» **Task statement**
Up to and including the line containing "e_tl.wait(eng, tb, n + 1)", set down each line of the entries below exactly, starting from the first, and leave out the rest.

[Extracted data entries]
● ● ●

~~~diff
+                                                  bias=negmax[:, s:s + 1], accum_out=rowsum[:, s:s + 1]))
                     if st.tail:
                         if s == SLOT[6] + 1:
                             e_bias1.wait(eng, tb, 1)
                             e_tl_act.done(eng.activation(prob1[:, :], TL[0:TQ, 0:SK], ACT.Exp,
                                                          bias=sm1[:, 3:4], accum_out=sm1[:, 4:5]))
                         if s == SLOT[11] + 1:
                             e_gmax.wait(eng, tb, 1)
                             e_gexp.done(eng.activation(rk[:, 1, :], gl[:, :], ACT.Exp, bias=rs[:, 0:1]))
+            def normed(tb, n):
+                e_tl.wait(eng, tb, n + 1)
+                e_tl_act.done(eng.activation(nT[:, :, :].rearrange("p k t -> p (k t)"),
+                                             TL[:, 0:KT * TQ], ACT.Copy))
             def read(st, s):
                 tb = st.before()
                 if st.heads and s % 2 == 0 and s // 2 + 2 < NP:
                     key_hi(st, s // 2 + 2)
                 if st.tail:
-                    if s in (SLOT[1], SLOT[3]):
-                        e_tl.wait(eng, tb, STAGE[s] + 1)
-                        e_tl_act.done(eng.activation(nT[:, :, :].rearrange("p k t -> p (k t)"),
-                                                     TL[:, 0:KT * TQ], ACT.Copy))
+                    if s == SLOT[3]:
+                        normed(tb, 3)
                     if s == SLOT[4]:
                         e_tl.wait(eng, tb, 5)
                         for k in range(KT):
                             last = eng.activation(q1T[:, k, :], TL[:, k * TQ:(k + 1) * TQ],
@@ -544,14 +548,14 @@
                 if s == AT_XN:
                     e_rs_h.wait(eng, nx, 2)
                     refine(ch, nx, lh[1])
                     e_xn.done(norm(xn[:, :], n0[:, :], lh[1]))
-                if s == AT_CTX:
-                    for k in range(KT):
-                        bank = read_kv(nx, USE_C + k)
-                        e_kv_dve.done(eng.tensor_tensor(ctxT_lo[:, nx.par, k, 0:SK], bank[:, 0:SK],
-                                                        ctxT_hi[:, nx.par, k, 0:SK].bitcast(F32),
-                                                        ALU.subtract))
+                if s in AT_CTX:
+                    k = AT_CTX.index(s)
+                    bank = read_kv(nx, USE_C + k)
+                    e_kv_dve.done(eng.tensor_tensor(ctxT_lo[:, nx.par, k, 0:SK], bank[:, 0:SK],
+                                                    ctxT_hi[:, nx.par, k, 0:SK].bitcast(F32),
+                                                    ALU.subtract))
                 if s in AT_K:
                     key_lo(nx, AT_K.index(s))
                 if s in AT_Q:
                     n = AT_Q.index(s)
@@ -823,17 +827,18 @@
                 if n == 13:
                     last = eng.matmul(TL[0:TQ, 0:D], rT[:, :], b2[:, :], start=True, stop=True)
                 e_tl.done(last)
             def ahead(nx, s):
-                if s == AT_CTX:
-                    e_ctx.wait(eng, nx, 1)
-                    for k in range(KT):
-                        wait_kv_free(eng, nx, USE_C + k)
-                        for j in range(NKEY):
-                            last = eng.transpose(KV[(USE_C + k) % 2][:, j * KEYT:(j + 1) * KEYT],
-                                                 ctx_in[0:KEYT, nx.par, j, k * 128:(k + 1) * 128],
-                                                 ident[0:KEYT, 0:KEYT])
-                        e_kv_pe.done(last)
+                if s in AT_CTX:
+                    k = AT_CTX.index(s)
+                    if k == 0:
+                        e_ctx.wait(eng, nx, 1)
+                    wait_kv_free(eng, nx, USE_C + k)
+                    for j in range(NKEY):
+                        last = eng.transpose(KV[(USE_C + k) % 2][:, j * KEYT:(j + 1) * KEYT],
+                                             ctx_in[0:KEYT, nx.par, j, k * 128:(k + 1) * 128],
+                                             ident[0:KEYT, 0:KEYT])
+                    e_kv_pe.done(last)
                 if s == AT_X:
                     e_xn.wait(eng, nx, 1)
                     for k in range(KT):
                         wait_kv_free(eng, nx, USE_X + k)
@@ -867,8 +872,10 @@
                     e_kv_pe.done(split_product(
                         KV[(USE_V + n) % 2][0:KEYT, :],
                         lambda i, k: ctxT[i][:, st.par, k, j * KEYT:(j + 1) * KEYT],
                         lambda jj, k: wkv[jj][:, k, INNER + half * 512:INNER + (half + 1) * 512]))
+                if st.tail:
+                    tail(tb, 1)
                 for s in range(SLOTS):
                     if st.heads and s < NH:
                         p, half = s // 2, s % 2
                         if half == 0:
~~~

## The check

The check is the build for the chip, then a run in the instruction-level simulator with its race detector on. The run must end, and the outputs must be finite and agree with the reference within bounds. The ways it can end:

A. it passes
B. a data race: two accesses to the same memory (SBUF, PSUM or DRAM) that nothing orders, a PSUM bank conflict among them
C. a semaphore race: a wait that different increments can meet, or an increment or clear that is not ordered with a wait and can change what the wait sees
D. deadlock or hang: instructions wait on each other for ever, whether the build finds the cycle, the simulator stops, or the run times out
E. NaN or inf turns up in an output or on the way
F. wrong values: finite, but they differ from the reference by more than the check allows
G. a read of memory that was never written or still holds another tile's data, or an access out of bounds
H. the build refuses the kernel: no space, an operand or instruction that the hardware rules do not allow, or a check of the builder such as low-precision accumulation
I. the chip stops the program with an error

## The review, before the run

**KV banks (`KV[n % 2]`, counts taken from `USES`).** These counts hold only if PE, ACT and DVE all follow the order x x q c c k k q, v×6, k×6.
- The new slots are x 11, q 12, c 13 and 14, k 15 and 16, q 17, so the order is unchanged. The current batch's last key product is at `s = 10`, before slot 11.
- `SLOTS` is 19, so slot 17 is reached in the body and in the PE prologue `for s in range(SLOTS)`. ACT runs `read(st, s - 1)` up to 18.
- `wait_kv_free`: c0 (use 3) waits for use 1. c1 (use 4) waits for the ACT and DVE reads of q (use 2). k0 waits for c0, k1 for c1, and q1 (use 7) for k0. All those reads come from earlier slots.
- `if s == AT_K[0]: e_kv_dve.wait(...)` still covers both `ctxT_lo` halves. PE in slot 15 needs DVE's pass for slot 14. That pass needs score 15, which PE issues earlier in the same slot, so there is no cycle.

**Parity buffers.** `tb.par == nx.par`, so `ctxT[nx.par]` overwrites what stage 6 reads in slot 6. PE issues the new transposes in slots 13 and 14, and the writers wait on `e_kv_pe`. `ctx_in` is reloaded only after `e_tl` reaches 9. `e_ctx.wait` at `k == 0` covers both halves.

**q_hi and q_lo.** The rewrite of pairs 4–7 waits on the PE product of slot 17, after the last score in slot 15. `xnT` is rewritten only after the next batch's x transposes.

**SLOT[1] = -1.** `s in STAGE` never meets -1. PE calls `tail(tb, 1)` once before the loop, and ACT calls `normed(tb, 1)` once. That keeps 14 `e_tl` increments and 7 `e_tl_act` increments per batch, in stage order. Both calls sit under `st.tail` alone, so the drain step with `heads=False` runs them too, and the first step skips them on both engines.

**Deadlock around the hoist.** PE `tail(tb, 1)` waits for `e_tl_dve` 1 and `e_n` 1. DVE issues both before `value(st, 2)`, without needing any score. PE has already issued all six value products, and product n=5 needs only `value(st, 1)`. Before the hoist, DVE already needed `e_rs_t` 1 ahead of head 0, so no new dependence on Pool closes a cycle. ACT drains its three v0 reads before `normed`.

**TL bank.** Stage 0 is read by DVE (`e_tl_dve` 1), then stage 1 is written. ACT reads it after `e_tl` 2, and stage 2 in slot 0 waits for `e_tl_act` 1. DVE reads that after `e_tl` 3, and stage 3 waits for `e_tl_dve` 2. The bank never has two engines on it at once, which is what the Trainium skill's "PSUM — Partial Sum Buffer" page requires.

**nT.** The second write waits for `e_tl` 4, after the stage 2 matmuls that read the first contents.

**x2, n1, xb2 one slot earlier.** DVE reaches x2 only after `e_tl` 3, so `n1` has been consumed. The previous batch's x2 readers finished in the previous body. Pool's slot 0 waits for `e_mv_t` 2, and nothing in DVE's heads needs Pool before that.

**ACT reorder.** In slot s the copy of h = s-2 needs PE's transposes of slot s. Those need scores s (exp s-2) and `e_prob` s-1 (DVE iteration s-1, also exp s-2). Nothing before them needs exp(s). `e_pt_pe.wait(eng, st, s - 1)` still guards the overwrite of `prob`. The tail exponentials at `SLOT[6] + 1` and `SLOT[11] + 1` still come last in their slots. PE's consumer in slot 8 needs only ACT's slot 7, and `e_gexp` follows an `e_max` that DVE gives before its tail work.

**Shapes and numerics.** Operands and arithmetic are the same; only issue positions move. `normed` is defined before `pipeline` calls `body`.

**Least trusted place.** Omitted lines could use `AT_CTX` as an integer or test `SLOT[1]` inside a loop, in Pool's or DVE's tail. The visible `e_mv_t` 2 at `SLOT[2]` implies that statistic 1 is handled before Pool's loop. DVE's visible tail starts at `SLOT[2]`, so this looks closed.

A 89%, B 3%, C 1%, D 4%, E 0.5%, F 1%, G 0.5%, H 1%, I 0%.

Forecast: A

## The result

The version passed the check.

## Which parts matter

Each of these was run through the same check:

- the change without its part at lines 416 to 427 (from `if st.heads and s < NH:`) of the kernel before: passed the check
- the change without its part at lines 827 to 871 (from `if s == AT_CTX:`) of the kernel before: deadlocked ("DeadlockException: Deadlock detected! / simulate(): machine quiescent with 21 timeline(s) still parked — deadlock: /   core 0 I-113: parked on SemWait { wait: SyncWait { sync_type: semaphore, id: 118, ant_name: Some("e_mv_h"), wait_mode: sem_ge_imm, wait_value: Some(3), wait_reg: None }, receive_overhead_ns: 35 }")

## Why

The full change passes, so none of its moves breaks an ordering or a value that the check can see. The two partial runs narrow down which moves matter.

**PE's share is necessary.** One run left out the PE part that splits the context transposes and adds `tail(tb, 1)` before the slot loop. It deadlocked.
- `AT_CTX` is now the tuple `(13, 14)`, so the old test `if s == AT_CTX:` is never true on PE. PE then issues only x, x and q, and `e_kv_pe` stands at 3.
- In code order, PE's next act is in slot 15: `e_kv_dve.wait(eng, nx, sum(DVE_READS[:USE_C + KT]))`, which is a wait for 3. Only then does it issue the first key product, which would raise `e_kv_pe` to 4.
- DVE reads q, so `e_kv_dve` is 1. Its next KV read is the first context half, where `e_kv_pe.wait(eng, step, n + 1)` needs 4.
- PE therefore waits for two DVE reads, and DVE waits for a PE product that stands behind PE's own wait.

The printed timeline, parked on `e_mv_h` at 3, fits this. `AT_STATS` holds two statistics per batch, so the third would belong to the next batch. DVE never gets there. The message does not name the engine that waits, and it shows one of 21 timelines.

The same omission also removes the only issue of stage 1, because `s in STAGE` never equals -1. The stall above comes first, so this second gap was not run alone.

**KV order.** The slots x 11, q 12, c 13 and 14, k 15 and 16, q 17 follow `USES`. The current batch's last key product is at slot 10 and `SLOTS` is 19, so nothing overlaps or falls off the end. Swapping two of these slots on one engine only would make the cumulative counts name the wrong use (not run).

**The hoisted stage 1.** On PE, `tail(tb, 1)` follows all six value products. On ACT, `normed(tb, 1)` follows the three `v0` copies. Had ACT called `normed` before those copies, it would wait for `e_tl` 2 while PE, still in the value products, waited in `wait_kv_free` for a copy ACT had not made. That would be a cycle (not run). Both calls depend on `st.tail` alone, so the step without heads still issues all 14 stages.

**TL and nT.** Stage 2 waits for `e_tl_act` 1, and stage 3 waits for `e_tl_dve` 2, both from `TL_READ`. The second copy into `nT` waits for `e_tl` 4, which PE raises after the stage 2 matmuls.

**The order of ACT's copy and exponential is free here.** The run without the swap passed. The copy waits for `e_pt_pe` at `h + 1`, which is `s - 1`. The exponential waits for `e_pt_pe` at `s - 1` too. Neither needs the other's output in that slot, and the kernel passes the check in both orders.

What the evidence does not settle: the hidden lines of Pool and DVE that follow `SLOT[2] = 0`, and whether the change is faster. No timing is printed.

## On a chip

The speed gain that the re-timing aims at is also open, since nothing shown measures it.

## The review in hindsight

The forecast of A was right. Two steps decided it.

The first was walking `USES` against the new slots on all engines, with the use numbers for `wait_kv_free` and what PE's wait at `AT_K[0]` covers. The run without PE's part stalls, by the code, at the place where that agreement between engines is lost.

● ● ●

» **Answer section**
~~~diff
+                                                  bias=negmax[:, s:s + 1], accum_out=rowsum[:, s:s + 1]))
                     if st.tail:
                         if s == SLOT[6] + 1:
                             e_bias1.wait(eng, tb, 1)
                             e_tl_act.done(eng.activation(prob1[:, :], TL[0:TQ, 0:SK], ACT.Exp,
                                                          bias=sm1[:, 3:4], accum_out=sm1[:, 4:5]))
                         if s == SLOT[11] + 1:
                             e_gmax.wait(eng, tb, 1)
                             e_gexp.done(eng.activation(rk[:, 1, :], gl[:, :], ACT.Exp, bias=rs[:, 0:1]))
+            def normed(tb, n):
+                e_tl.wait(eng, tb, n + 1)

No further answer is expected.